───── Entries provided ─────
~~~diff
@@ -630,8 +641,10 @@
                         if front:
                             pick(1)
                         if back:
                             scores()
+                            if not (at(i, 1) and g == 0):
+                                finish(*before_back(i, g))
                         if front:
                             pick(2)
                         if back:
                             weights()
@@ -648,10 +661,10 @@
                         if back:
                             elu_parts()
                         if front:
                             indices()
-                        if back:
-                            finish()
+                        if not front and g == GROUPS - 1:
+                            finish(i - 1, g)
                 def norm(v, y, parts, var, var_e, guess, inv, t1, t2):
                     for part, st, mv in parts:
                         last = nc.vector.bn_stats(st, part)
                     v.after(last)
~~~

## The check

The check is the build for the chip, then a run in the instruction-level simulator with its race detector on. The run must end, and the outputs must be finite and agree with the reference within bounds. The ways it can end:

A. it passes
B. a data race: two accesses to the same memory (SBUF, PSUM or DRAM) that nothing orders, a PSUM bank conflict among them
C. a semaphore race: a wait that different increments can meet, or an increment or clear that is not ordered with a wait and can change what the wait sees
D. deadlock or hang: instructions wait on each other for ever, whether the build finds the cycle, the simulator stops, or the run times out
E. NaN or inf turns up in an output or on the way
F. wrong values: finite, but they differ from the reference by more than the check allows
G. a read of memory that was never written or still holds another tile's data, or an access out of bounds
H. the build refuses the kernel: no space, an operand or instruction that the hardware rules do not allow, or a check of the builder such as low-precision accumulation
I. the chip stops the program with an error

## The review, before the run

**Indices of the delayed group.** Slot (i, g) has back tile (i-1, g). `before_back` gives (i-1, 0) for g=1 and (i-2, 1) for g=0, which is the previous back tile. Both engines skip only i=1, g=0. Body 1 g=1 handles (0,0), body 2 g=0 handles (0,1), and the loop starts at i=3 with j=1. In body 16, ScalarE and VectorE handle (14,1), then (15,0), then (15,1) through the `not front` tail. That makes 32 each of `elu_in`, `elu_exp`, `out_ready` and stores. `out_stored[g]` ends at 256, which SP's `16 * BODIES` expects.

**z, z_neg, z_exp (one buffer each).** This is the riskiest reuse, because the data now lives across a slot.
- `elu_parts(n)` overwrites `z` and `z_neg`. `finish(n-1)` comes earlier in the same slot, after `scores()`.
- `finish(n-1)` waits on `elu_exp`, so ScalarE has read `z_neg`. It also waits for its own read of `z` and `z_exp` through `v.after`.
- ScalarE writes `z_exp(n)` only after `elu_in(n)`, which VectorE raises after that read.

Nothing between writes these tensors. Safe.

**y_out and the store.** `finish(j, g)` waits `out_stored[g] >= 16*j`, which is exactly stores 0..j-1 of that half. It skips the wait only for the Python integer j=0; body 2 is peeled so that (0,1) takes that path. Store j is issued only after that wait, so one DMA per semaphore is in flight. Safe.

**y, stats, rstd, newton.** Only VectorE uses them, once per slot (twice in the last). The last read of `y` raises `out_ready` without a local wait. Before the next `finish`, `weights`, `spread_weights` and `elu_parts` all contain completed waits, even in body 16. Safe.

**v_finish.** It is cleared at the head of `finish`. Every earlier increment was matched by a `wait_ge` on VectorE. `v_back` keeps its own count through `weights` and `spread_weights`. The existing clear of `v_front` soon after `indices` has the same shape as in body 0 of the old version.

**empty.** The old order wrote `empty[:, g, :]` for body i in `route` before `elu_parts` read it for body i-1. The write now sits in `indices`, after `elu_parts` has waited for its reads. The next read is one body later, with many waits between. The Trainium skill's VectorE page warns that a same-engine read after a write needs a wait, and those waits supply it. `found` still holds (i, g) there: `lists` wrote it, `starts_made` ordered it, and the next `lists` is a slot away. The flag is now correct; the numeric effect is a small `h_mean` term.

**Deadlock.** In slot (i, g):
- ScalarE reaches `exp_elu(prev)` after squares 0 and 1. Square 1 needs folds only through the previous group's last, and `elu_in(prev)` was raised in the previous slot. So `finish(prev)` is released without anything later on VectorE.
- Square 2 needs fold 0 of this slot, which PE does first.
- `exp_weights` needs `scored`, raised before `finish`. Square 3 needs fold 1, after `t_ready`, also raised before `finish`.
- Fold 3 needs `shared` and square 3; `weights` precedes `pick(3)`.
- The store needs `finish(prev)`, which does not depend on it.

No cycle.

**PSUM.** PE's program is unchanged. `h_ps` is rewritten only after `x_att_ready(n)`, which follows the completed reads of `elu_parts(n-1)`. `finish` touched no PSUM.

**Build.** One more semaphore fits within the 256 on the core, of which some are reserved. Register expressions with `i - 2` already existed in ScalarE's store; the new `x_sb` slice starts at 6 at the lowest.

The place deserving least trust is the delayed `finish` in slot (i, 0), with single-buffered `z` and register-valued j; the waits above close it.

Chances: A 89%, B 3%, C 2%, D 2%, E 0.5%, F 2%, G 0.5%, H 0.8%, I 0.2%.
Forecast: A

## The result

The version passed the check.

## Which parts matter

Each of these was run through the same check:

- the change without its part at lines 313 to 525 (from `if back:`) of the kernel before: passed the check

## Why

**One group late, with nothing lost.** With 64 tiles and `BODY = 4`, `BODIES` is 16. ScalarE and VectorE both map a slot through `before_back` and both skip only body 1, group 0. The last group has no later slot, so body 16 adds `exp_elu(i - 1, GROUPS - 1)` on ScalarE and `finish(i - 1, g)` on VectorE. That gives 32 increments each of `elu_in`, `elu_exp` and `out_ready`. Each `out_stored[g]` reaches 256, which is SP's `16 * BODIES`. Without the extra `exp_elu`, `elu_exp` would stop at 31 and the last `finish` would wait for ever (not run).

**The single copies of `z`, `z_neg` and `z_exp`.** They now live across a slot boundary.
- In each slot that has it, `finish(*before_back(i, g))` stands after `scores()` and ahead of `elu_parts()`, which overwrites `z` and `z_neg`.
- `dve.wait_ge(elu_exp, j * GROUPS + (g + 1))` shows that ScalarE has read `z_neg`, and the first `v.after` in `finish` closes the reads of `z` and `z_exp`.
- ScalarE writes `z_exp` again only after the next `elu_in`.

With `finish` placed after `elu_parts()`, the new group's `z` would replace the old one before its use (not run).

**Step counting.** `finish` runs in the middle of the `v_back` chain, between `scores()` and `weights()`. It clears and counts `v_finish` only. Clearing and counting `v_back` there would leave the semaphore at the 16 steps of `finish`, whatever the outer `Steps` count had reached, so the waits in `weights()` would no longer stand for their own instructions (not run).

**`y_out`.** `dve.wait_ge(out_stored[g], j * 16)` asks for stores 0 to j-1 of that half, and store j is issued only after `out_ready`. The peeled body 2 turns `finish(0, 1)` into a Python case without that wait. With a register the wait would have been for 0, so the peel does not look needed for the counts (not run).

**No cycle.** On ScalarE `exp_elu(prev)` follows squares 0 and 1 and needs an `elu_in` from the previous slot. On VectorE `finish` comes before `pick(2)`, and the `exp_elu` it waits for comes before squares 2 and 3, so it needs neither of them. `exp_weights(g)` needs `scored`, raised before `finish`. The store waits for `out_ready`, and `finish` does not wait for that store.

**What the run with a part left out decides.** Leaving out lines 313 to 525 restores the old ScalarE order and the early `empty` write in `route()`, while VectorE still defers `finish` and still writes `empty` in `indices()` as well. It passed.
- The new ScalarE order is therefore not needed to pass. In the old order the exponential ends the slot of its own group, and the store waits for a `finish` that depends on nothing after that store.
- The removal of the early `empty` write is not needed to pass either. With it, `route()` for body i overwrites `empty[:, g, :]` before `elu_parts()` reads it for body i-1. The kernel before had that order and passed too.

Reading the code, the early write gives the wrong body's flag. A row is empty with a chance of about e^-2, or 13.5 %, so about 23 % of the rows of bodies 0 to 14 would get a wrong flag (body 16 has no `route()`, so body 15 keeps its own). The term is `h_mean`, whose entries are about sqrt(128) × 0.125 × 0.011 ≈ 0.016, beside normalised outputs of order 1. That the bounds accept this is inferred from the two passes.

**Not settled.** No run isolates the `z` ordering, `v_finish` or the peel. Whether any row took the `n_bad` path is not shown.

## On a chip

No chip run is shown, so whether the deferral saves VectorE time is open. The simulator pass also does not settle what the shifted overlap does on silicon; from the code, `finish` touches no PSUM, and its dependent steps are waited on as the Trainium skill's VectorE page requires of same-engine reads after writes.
─────
───── Entries provided ─────
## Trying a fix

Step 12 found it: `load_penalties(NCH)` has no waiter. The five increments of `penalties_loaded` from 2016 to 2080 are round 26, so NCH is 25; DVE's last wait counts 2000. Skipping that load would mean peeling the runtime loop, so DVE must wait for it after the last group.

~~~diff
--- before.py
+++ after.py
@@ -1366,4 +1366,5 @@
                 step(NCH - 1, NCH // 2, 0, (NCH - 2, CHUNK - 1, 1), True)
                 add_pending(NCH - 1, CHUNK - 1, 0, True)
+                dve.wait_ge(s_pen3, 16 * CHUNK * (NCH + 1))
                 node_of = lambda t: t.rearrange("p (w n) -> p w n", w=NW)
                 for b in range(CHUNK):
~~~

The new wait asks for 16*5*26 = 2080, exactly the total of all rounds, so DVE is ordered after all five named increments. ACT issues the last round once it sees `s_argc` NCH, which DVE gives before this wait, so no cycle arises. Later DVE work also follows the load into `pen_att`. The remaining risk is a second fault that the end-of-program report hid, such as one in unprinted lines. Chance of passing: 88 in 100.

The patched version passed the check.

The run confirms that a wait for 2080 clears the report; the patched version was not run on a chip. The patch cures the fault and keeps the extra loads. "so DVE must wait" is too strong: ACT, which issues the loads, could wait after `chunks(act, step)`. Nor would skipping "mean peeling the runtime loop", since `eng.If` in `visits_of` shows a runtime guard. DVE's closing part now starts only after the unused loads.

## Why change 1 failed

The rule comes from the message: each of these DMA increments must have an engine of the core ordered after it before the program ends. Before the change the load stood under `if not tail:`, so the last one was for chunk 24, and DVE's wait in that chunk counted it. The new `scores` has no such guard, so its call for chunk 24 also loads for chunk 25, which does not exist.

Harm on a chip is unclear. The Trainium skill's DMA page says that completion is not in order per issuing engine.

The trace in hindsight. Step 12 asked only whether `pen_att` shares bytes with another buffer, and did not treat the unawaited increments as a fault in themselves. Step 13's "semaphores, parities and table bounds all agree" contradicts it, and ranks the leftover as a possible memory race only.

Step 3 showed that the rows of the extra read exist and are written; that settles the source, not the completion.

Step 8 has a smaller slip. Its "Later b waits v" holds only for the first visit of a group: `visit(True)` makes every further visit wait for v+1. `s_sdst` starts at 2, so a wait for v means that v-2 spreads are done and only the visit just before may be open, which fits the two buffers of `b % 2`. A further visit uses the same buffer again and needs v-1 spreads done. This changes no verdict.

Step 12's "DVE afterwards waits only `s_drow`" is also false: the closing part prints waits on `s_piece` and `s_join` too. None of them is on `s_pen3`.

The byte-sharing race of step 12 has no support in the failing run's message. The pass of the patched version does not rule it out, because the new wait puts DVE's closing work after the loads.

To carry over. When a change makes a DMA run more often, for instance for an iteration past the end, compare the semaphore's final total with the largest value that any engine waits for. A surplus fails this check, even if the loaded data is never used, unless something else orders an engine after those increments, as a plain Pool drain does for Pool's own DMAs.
─────
* _Task requirements_
Quote the listing above, but only from the line that shows "v.after(last)" through the line that shows "## The review, before the run".

* _Task answer_
                     v.after(last)
~~~

## The check

The check is the build for the chip, then a run in the instruction-level simulator with its race detector on. The run must end, and the outputs must be finite and agree with the reference within bounds. The ways it can end:

A. it passes
B. a data race: two accesses to the same memory (SBUF, PSUM or DRAM) that nothing orders, a PSUM bank conflict among them
C. a semaphore race: a wait that different increments can meet, or an increment or clear that is not ordered with a wait and can change what the wait sees
D. deadlock or hang: instructions wait on each other for ever, whether the build finds the cycle, the simulator stops, or the run times out
E. NaN or inf turns up in an output or on the way
F. wrong values: finite, but they differ from the reference by more than the check allows
G. a read of memory that was never written or still holds another tile's data, or an access out of bounds
H. the build refuses the kernel: no space, an operand or instruction that the hardware rules do not allow, or a check of the builder such as low-precision accumulation
I. the chip stops the program with an error

## The review, before the run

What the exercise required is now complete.